#### [Task goal]
Please count the lines in the data below that hold the word "waited", and give only the number.

#### [Task material]
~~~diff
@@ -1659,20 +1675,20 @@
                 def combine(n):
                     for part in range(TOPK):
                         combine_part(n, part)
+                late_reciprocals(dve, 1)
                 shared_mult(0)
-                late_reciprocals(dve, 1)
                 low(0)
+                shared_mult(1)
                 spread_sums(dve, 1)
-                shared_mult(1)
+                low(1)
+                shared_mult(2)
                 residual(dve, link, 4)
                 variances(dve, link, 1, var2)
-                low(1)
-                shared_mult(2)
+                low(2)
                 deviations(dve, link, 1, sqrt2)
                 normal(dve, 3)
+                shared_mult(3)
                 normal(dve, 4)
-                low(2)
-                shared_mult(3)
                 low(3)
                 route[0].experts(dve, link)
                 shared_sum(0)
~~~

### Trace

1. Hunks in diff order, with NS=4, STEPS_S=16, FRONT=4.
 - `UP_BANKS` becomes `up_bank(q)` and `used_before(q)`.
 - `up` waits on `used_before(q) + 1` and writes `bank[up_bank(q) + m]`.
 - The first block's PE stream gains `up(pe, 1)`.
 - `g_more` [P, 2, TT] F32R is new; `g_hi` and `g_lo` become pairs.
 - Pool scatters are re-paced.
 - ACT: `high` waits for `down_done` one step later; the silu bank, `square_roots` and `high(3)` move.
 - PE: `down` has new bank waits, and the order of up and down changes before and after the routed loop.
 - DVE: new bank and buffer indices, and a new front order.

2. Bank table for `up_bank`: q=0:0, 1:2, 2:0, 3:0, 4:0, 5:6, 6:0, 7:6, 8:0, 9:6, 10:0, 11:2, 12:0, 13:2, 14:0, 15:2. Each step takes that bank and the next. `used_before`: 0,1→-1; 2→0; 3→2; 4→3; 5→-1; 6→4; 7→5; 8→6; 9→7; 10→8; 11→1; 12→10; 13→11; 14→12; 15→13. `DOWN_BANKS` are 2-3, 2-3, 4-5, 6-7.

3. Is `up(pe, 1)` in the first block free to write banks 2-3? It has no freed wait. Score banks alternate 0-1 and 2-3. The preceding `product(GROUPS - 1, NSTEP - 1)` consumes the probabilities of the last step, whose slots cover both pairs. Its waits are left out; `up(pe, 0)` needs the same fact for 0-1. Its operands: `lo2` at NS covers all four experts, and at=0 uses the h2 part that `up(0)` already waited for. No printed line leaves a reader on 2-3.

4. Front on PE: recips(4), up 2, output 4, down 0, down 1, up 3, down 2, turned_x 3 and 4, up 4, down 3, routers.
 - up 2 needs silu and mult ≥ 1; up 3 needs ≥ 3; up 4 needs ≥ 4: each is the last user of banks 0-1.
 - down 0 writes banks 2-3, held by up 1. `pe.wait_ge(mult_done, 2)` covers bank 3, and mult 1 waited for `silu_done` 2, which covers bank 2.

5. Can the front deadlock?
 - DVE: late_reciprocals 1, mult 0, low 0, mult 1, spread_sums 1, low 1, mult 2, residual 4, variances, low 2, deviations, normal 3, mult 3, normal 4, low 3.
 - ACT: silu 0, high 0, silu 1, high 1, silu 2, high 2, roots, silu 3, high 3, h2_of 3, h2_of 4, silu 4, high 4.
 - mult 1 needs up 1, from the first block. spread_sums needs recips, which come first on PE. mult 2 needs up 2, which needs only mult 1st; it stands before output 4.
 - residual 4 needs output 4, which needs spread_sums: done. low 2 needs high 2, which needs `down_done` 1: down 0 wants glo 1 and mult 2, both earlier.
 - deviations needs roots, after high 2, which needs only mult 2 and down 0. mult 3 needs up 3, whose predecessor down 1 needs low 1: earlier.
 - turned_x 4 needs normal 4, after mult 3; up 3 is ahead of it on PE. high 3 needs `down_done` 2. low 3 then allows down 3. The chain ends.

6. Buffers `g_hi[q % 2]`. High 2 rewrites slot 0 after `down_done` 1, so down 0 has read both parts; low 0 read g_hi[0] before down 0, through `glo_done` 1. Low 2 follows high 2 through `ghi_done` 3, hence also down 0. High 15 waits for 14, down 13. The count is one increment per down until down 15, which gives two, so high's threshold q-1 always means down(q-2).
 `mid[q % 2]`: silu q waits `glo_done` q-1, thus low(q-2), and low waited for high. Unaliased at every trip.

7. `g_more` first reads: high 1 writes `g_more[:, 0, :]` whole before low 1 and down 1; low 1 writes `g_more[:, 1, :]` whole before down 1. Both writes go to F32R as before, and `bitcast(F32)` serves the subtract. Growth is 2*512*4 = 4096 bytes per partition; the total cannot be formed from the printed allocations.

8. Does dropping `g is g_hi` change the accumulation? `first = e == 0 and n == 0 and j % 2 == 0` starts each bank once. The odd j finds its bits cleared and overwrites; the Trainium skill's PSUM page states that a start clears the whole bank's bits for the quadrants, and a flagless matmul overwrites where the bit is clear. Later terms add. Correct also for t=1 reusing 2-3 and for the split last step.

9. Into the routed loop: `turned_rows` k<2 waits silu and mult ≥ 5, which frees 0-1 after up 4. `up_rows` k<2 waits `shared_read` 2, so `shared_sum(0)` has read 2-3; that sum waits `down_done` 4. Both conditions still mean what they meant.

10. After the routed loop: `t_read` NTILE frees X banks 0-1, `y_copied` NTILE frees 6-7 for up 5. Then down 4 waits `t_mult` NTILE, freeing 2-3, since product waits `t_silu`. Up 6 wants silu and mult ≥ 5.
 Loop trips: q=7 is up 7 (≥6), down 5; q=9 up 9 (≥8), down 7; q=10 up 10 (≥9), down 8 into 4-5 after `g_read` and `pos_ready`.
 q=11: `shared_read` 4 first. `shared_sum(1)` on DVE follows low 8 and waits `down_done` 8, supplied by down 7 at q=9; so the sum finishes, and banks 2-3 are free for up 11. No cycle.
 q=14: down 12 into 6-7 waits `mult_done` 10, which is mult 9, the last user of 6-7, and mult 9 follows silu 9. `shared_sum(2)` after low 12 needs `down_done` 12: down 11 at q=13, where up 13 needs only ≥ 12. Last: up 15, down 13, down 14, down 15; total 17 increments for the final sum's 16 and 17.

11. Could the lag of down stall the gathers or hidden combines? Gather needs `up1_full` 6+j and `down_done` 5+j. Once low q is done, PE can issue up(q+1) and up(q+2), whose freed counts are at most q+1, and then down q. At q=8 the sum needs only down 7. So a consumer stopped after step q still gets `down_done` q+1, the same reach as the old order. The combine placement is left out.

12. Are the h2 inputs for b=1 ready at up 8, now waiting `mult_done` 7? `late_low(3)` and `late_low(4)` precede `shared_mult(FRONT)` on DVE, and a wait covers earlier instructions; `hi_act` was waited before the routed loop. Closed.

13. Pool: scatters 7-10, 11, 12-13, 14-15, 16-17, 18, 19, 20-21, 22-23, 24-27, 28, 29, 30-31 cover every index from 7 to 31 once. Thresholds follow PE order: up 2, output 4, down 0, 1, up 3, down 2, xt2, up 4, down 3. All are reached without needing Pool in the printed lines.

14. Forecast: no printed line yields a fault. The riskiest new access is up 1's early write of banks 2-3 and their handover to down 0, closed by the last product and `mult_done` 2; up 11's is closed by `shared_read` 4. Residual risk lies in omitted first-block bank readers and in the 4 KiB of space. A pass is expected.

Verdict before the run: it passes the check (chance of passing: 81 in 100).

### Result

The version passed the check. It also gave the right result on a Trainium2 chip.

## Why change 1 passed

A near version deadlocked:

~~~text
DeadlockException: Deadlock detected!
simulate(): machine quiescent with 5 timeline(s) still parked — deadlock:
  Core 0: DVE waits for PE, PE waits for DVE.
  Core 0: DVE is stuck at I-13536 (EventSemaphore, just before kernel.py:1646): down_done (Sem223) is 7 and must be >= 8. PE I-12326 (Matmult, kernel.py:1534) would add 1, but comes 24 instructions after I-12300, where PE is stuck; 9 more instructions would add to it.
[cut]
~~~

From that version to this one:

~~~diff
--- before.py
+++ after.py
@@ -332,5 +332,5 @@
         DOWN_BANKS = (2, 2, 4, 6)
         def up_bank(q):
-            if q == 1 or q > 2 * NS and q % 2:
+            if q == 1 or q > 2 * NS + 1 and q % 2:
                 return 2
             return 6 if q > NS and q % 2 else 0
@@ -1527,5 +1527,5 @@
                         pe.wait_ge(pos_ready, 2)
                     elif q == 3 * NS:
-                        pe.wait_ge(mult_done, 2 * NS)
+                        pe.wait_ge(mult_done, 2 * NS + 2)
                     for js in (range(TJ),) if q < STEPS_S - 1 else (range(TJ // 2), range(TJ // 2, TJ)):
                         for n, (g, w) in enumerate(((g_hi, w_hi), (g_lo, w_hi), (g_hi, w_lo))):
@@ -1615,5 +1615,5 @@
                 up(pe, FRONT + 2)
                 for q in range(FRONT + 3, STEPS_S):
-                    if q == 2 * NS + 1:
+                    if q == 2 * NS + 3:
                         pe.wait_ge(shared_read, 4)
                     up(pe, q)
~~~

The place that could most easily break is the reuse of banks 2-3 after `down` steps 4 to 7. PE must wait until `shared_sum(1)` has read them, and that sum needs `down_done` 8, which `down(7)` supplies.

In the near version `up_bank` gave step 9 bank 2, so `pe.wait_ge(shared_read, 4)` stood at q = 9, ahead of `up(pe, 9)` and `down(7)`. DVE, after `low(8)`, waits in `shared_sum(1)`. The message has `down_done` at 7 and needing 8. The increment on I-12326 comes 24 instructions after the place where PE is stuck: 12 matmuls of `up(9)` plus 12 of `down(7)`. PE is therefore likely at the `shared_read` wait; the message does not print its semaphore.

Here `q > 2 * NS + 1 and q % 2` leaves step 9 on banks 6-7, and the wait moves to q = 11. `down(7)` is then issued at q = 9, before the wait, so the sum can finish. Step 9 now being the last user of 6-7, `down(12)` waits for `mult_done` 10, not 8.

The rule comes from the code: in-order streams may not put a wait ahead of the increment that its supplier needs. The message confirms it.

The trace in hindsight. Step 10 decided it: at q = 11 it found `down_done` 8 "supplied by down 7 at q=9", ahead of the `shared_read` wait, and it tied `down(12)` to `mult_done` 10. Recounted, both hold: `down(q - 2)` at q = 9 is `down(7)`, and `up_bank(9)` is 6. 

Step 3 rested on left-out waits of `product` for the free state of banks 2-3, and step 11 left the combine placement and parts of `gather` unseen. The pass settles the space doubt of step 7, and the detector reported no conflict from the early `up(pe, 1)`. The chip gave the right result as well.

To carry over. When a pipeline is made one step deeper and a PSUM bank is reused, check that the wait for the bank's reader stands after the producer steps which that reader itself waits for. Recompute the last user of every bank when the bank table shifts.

#### [Exercise output]
4